Closed TysonRayJones closed 10 months ago

TysonRayJones commented 10 months ago

Hi there,

I am intending to bind cuStateVec to a mempool to avoid having to explicitly manage workspaces, as described in this doc. I wish to do this for code hygiene (of a "draft" cuQuantum implementation) rather than for performance, so I seek something simple. That doc shows the boilerplate necessary for using a custom memory pool in a very general way, but I am wondering whether this can be reduced/simplified if using a device's default pool.

Here is how the doc might suggest using the default pool:

// get the default mem pool (assuming single GPU)
int device = 0;
cudaMemPool_t memPool;
cudaDeviceGetMemPool(&memPool, device);

// optionally tweak it here (affecting existing pool), e.g.
cudaMemPoolSetAttribute (memPool, cudaMemPoolAttrReleaseThreshold, 16*(1LL<<10)); 

// make mem pool alloc & dealloc callbacks for mem handler
int my_alloc(void* ctx, void** ptr, size_t size, cudaStream_t stream) {
    cudaMemPool_t pool = * reinterpret_cast<cudaMemPool_t*>(ctx);
    return cudaMallocFromPoolAsync(ptr, size, pool, stream); 
}
int my_dealloc(void* ctx, void* ptr, size_t size, cudaStream_t stream) {
    return cudaFreeAsync(ptr, stream); 
}

// create a mem handler around the mem pool
custatevecDeviceMemHandler_t handler;
handler.ctx = reinterpret_cast<void*>(&memPool);
handler.device_alloc = my_alloc;
handler.device_free = my_dealloc;

// set mem handler to auto-manage workspaces (handle = custatevecHandle_t)
custatevecSetDeviceMemHandler(handle, &handler);

This seems unnecessarily tedious to me, given I'm not really specifying any custom behavior; just mapping device_alloc to cudaMallocFromPoolAsync and device_free to cudaFreeAsync.
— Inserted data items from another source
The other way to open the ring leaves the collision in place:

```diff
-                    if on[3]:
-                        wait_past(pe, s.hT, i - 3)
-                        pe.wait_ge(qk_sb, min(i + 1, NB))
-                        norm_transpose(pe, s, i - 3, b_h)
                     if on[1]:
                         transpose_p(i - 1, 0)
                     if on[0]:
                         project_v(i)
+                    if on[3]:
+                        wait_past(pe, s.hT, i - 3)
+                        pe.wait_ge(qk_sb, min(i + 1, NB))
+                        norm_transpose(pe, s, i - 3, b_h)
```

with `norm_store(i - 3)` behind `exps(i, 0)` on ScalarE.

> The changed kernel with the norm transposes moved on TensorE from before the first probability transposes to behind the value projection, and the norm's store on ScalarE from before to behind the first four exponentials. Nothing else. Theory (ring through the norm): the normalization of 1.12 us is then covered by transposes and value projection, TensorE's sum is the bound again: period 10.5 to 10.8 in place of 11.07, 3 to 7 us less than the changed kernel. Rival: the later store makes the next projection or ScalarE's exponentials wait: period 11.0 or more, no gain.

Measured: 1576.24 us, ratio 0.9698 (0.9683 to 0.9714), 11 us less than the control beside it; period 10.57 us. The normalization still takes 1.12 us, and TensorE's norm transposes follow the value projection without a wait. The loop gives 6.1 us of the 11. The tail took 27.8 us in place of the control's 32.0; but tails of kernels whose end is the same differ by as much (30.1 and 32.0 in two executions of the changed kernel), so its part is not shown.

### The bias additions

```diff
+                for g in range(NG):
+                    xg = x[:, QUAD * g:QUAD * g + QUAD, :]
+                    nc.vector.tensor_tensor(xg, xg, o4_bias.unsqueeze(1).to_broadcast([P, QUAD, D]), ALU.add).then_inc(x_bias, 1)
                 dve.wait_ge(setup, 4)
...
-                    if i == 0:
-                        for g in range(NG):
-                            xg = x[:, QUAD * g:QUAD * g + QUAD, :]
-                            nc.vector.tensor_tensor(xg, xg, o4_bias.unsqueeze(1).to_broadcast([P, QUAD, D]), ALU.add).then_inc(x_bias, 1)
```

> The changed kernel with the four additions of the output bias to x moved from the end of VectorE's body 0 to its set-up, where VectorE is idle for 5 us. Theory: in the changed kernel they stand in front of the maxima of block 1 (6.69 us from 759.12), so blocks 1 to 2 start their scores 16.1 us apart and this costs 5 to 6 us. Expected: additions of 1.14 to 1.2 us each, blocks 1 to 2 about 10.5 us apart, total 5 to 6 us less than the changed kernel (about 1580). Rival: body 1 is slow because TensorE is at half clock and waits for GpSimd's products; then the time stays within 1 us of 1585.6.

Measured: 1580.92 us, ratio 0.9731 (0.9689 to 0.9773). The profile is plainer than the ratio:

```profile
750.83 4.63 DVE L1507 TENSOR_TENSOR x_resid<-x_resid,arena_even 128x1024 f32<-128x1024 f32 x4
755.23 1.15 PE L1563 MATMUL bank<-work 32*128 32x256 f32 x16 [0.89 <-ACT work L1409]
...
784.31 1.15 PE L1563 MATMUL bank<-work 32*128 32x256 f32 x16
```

I sort of imagine that this setup (using the default pool) is what should happen if one calls custatevecApplyMatrix (for example) with extraWorkspace=nullptr, without having previously called custatevecSetDeviceMemHandler().
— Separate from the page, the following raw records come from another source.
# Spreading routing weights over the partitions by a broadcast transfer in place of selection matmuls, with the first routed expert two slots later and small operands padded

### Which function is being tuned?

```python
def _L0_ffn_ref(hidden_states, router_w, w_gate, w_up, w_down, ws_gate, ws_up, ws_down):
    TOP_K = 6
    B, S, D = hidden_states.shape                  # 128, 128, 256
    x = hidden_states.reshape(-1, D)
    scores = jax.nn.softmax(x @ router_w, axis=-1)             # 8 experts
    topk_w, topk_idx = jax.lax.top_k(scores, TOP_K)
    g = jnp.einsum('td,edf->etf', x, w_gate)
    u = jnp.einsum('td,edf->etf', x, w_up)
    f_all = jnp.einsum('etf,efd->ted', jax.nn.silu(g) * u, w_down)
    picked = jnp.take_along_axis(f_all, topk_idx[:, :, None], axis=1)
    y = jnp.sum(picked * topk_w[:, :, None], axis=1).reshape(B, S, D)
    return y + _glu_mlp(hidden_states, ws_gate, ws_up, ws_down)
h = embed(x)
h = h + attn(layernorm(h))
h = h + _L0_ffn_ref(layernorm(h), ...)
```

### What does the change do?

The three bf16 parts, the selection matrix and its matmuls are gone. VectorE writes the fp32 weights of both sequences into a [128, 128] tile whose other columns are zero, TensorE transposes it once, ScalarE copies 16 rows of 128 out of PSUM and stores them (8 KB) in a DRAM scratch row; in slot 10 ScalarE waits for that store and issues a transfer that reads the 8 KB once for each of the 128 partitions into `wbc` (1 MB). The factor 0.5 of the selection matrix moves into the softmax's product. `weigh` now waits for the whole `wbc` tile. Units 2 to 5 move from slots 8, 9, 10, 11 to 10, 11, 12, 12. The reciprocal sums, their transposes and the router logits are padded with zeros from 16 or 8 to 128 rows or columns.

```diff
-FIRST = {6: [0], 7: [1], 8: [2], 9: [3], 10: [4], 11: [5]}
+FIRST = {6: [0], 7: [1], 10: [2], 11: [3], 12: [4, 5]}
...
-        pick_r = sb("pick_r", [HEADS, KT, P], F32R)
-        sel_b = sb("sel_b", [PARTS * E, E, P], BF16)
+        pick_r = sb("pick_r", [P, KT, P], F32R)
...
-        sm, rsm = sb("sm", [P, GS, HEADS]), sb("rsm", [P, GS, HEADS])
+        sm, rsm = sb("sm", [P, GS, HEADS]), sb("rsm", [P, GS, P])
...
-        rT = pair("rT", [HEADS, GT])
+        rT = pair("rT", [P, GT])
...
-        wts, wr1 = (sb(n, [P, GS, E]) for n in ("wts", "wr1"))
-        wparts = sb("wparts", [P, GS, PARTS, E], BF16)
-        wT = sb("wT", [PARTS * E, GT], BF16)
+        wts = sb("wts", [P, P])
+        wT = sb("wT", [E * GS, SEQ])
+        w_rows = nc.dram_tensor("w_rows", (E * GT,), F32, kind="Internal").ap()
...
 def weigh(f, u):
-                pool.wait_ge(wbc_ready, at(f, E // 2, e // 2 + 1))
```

Is above the right way to use the default mem pool? Or is there a reason I should avoid using an existing pool? If this is all fine, and I understand correctly this will be a common use-case (especially for new cuQuantum users not intimately familiar with CUDA), could there exist a bespoke function to avoid this boilerplate? E.g.

custatevecSetDeviceMemHandlerToDefaultMemPool();

(and of course such a function would be expected to error if the user's device does not support stream-ordered memory)

In any case, it might be helpful to mention in the cuStateVec doc that the default mem pool (rather than a custom one) can be used.